My answer to this question is based upon the specific goals or objectives for the testing being performed. In my experience there are usually two primary goals to testing:

  1. Find defects.
  2. Assess whether the software is ready to be promoted / released.

Testing can have other goals - for a fuller discussion, see the article What is a Good Test Case? (pdf) by Cem Kaner.

So the simplistic but essential answer to my question is that testing is done when its objectives have been achieved. More specifically, you are done testing when:

  1. You are unlikely to find additional defects.
  2. You have a sufficiently high level of confidence that the software is ready to be promoted / released.

These answers are rather brief and do not provide much in the way of actionable guidance, so I expand on them below. Before I do so, however, I must address another factor: project constraints of budget, schedule, and resource availability. If you run out of budget or time, you generally need to stop testing. This does not mean, however, that testing should be considered done. On the other hand, testing for an indefinite period of time oblivious to cost or duration does not seem appropriate. Ideally a balanced approach is taken. The primary testing goals are modified to incorporate the notion of employing a reasonable level of effort (cost) and duration given the desired quality level. For example life critical software demands much higher quality and thus much greater effort towards testing than software intended for casual, personal use.

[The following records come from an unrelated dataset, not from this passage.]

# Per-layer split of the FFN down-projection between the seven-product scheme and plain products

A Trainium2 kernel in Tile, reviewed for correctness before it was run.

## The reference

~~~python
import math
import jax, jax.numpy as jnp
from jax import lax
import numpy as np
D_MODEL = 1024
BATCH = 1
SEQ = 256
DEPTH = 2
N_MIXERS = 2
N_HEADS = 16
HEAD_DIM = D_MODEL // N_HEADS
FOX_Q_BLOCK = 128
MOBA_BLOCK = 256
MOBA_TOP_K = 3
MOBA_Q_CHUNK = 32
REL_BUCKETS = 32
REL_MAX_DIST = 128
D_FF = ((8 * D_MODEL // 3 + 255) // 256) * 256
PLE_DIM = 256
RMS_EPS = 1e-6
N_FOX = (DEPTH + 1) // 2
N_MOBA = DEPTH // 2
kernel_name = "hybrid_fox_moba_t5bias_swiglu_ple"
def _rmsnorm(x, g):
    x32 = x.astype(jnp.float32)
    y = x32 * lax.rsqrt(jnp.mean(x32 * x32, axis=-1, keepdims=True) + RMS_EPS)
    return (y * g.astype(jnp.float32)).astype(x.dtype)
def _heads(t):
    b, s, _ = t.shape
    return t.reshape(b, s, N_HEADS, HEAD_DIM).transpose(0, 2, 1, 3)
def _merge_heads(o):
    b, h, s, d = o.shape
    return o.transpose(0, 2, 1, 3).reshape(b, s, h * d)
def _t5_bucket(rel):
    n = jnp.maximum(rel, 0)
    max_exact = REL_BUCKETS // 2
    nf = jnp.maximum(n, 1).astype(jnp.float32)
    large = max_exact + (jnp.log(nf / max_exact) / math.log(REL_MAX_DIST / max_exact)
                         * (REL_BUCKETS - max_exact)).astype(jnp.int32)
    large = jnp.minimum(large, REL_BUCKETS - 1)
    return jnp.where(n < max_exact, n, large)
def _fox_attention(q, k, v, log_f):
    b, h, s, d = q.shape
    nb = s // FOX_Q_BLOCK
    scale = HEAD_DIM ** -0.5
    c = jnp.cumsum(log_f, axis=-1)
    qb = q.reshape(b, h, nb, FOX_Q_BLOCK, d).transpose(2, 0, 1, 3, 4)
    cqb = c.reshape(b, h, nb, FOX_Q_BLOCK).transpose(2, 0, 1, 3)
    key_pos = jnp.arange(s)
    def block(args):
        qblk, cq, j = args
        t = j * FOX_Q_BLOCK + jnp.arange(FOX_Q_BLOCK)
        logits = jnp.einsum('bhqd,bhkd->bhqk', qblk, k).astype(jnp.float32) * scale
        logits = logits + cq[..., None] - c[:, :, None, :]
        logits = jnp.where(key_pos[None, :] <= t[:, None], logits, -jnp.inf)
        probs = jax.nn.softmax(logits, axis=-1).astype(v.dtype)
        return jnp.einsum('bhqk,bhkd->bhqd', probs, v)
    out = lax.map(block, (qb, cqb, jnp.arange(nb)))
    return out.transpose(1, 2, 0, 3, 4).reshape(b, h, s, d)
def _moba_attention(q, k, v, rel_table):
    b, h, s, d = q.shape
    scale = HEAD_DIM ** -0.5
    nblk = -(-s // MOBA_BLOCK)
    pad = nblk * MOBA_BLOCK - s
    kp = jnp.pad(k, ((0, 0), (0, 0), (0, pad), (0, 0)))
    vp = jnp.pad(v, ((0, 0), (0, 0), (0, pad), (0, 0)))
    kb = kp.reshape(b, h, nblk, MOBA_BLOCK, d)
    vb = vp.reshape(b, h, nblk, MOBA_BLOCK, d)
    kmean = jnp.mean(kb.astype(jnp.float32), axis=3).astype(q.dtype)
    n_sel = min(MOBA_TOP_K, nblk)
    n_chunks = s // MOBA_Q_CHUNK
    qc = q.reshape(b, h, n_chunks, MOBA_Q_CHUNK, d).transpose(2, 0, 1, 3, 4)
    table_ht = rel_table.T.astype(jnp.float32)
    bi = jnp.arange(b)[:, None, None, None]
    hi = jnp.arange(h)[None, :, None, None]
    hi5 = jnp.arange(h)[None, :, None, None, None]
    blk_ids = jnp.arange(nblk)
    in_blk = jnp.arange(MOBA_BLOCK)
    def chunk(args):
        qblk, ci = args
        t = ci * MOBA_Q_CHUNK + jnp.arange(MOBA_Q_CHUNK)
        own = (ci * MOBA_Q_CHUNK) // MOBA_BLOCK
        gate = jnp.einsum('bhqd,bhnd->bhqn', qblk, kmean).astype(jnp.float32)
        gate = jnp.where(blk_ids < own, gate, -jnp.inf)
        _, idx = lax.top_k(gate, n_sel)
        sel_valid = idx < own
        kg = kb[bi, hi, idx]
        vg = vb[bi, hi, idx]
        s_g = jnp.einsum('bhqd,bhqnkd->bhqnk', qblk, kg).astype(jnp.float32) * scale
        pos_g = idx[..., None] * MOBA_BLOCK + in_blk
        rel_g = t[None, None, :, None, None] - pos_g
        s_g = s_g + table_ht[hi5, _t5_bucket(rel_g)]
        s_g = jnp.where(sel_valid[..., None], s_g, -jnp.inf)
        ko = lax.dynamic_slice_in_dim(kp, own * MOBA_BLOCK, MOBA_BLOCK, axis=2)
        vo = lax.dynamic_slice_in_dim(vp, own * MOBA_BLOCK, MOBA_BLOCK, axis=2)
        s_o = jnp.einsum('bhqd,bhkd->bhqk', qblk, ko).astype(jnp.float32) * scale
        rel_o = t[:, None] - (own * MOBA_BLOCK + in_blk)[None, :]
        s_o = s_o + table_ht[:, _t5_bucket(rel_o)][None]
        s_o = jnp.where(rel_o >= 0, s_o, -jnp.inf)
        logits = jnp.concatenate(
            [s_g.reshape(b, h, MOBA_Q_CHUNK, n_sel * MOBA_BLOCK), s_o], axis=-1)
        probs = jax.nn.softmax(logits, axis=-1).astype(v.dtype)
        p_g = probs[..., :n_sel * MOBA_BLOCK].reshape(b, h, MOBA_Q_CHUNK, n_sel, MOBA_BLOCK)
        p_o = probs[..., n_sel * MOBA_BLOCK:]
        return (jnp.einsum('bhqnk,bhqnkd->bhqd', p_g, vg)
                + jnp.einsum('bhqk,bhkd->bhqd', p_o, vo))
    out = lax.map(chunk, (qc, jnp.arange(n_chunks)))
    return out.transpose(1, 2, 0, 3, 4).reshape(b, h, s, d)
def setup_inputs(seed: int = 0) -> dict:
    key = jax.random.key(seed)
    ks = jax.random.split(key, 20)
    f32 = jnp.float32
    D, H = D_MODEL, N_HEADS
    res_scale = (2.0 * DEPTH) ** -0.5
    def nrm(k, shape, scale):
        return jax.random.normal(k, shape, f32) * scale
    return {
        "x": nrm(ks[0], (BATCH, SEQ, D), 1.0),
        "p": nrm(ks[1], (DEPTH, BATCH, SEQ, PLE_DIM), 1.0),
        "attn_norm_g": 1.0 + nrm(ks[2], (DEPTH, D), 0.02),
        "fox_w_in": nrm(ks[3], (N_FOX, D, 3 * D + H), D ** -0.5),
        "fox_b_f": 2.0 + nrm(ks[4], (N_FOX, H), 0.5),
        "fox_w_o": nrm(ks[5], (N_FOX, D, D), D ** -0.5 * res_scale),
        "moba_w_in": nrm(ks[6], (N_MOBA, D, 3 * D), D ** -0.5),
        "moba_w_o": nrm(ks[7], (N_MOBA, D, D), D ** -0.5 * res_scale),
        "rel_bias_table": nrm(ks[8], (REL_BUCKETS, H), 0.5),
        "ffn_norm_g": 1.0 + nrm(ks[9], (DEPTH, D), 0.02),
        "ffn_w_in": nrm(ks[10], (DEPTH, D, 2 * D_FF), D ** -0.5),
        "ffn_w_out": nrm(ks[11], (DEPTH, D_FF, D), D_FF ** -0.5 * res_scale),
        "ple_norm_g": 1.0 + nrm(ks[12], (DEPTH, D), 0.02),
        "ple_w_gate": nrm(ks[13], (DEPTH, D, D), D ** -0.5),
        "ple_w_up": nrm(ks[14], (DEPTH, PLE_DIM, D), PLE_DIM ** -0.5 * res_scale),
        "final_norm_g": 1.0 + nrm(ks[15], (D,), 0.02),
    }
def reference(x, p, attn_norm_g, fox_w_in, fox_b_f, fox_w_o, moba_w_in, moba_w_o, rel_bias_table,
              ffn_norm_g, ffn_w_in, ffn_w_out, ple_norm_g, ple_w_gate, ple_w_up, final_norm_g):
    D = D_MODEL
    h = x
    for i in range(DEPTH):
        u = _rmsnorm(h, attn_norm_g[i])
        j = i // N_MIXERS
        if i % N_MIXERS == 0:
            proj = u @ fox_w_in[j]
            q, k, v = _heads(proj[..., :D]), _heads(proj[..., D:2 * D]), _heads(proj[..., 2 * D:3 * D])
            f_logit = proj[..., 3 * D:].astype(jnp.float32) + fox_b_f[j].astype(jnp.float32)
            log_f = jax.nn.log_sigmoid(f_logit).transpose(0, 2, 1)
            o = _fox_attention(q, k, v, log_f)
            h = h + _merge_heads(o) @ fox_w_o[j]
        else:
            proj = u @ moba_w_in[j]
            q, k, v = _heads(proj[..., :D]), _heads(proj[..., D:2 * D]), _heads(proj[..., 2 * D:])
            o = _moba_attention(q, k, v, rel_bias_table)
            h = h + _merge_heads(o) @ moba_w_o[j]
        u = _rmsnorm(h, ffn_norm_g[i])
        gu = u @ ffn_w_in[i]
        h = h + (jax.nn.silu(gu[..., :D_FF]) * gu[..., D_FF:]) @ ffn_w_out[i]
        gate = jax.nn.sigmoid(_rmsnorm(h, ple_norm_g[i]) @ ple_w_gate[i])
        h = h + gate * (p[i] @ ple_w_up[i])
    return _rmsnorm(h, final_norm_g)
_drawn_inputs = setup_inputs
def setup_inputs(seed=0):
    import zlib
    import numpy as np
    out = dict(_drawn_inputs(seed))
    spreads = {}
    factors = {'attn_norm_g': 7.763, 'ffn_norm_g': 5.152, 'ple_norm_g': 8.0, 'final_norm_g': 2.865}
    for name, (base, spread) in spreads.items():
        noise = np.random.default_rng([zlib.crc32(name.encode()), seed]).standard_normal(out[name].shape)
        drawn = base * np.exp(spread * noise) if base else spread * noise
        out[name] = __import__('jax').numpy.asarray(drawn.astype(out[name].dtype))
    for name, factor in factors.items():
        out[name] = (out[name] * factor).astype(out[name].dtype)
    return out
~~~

Defining Done: Finding Defects

If your goal in testing is to find defects, then ideally you should stop testing after you have found all the defects. Unfortunately, there are several flaws with this theory:

  • Testing is very unlikely to find certain types of defects. Even the combination of several different styles of testing is unlikely to find more than 75% of the total defects. Each individual type of testing, even when carefully executed with a high degree of skill, is unlikely to find more than 50% of the defects.
  • Testing is relatively inefficient at finding defects, even assuming you could find all of them. You will potentially spend a very, very long time trying to find all the defects, especially the last few.
  • You have no way of knowing in advance if all the defects have been found, or whether more remain in the system.

So in practice you need to abandon the idea of finding all the defects and use a different approach. Instead, evaluate the likelihood of finding more defects based on the effort you have already put in and based on the results you have obtained so far. If this likelihood is too low then you are done testing: additional testing would not provide a sufficient return on investment in terms of new defects found compared to the effort expended. Some points to consider when making this evaluation:

  • If you have just found a defect, this is a signal to keep testing. It may seem counter-intuitive, but in general the more defects you find, the more likely it is that there are additional defects.
  • If you have only exercised a small portion of the overall functionality and already found defects, then this is a signal to continue testing.
  • If you have been testing a particular piece of functionality for a while and are not finding new defects, then this is a signal for you to stop testing.
  • If you are struggling to come up with new tests that are meaningful, then this is a signal that you are done. Another sign of this is when the defects you do find are found to have low relevance to users and the decision is made not to fix them.
  • If the tests you are performing are becoming more and more complicated and taking significantly more effort, but you are only occasionally finding defects, then this is a signal to stop.
  • When testing a larger set of functionality like an entire application, the question of whether to stop testing can and should be applied at the level of individual features or components. One reason for this is that defects tend to cluster. This commonly leads to a system having a few error-prone components that account for up to 80% of the total number of defects, while other components can be significantly higher quality. Once you have identified a component that appears error-prone, focusing additional testing on it is quite likely to find more defects.
  • When testing a large system, you should revisit the decision to stop testing a particular area as you gain more information. For example, imagine you have three features of a system to start testing for the first time. You start testing the first feature, and initially find a bunch of defects without much work, but shortly afterwards the defects seem to become much harder to find. At this point, it is best to stop testing feature one and switch to feature two. Feature two you find no defects in at all, so after a shorter period of time you switch to feature three. Here you find the occasional defect every so often, but eventually find it hard to create meaningful tests. Since it seemed like feature one had the highest defect density, you return to it to test, but after a short while and only one new defect found you stop again. At this point you realize that feature two has received the least testing, and there are parts of its functionality you have not tried, so you return to test it, and do find one defect, but no more so you stop. Testing feature two happens to give you some ideas for new meaningful tests to try for feature three so you return to testing it, but find no new defects there either, so at this point you decide you are done testing all three features.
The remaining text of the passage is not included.